As is apparent from the above description, the permanent magnet type linear motor of the present invention can shorten the length of the moving element and can reduce the size of the entire moving element, and does not increase the power consumption and the torque is insufficient. It is possible to eliminate the above-mentioned problem, and there is an excellent effect that the reliability of drive control is not deteriorated.

[Brief description of drawings]

FIG. 1 is an overall vertical side view showing an embodiment of the present invention.

[Fig. 2] Front view in vertical section

FIG. 3 is a cutaway side view of a stator portion.

FIG. 4 is a perspective view showing a permanent magnet portion of a moving element.

FIG. 5 is a block diagram showing an electrical configuration.

FIG. 6 is a diagram corresponding to FIG. 1 for explaining the operation.

FIG. 7 is a view corresponding to FIG. 1 showing a conventional example.

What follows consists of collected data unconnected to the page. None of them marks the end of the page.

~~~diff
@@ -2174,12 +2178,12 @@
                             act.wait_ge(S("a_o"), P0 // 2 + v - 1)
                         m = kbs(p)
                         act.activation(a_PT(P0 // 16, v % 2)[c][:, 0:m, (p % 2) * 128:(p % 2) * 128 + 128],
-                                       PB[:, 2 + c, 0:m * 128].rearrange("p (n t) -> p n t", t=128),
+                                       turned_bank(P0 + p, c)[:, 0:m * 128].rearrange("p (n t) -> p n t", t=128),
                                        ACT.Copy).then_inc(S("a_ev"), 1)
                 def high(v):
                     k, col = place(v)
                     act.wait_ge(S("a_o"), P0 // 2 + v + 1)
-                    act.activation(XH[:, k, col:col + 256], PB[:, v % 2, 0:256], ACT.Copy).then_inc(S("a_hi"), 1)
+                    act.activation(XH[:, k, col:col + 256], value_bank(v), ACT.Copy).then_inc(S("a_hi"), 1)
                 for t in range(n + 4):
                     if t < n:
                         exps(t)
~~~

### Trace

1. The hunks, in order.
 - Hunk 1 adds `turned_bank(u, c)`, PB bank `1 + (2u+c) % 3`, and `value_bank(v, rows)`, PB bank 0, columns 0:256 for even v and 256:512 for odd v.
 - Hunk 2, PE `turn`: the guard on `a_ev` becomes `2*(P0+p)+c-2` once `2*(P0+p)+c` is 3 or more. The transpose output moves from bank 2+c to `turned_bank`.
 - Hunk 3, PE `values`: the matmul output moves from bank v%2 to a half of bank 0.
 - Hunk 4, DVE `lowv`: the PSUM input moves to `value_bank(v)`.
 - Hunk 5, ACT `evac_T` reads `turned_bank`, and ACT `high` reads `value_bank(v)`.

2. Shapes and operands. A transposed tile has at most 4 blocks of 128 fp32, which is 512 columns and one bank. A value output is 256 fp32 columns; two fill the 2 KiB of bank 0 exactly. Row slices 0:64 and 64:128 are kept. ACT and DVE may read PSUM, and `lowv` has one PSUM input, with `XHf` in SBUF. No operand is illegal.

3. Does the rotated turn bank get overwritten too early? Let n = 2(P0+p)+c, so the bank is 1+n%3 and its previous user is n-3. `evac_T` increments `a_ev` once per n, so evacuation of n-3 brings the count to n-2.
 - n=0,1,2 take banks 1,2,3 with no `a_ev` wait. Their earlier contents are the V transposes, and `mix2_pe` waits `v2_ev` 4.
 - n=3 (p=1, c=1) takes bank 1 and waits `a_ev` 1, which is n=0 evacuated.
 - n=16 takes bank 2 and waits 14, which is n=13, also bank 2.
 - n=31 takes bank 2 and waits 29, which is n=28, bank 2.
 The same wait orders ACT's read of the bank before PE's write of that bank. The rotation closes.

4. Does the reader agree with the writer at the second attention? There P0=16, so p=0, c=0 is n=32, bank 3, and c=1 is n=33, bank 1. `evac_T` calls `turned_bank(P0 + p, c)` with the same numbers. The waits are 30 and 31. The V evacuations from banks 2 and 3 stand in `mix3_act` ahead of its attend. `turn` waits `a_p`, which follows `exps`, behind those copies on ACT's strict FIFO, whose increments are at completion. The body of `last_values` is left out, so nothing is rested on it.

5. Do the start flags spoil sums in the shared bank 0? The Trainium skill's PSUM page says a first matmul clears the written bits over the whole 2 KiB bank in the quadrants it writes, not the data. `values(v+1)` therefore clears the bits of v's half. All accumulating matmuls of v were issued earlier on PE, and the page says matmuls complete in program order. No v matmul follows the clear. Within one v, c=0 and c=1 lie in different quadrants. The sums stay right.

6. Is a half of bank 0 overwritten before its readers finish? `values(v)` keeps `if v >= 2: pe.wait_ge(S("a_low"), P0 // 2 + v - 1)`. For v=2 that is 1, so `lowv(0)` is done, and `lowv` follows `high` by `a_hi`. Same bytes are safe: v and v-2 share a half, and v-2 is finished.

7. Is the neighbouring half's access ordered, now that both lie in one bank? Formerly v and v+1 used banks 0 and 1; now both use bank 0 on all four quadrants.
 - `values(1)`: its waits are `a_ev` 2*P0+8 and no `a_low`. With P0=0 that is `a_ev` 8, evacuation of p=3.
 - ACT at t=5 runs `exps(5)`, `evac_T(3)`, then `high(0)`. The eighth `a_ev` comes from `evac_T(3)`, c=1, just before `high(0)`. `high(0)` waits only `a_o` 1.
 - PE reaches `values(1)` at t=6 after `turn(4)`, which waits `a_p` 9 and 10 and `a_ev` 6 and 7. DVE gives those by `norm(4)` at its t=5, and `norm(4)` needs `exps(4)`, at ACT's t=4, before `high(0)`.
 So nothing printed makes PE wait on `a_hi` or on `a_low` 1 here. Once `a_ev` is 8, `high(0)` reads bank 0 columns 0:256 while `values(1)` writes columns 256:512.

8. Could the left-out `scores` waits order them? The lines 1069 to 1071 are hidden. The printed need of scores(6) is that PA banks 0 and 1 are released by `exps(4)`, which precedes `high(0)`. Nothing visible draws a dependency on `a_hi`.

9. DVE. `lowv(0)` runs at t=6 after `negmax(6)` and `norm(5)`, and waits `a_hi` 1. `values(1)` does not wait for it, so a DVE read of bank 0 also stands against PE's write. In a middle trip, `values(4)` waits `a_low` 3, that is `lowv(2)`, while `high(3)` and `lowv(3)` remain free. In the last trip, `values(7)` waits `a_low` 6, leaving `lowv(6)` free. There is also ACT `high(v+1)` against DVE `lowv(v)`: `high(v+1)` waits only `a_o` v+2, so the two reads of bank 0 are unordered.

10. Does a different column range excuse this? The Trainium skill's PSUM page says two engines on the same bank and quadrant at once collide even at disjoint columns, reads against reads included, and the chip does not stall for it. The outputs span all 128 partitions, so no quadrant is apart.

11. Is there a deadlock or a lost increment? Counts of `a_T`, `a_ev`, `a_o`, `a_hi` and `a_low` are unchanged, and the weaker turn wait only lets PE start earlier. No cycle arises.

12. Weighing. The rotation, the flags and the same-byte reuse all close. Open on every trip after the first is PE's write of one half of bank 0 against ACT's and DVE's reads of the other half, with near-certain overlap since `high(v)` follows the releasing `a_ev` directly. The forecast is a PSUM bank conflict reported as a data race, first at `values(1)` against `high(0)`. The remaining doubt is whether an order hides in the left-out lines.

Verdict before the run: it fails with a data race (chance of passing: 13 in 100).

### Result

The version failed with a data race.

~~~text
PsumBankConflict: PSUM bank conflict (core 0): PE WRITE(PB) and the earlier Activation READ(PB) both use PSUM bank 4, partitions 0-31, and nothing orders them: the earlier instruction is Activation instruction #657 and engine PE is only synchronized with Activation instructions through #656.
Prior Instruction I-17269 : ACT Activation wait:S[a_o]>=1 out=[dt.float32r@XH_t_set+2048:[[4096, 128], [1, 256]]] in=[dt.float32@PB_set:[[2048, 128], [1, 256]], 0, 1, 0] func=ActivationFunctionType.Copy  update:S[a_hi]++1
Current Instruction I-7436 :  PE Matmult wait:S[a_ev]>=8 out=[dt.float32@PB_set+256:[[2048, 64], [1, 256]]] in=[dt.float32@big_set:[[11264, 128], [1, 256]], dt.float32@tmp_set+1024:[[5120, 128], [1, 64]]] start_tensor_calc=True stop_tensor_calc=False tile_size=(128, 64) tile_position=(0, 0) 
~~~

FIG. 8 is a view corresponding to FIG.

FIG. 9 is a view corresponding to FIG.

FIG. 10 is a view corresponding to FIG.

FIG. 11 is a view corresponding to FIG.

FIG. 12 is a view corresponding to FIG.

[Explanation of symbols]

21 is a stator, 22 is a stator core, 23 is a stator winding,
26 is a mover, 28a and 28b are permanent magnets, 30a and 3
Reference numerals 0b, 30c, 30d, 30e and 30f denote position detection elements, and 33 denotes a control circuit.

Claims (1)

[Claims] 1. A stator having a stator core and a stator coil, a mover having a permanent magnet that reciprocates by receiving thrust from the stator, and a position detection element that detects the position of the mover. In addition, the length of the mover is set so that the ends of the mover face each other in substantially half regions of the stator at both end positions of the moving range of the mover. The length in the direction orthogonal to the moving direction of the permanent magnet facing the stator at each end position is set to be approximately twice the length of the permanent magnet located in another portion, and the position detection is performed. A permanent magnet type linear motor, wherein elements are arranged on both sides of the stator so as to be located within a moving range of the mover.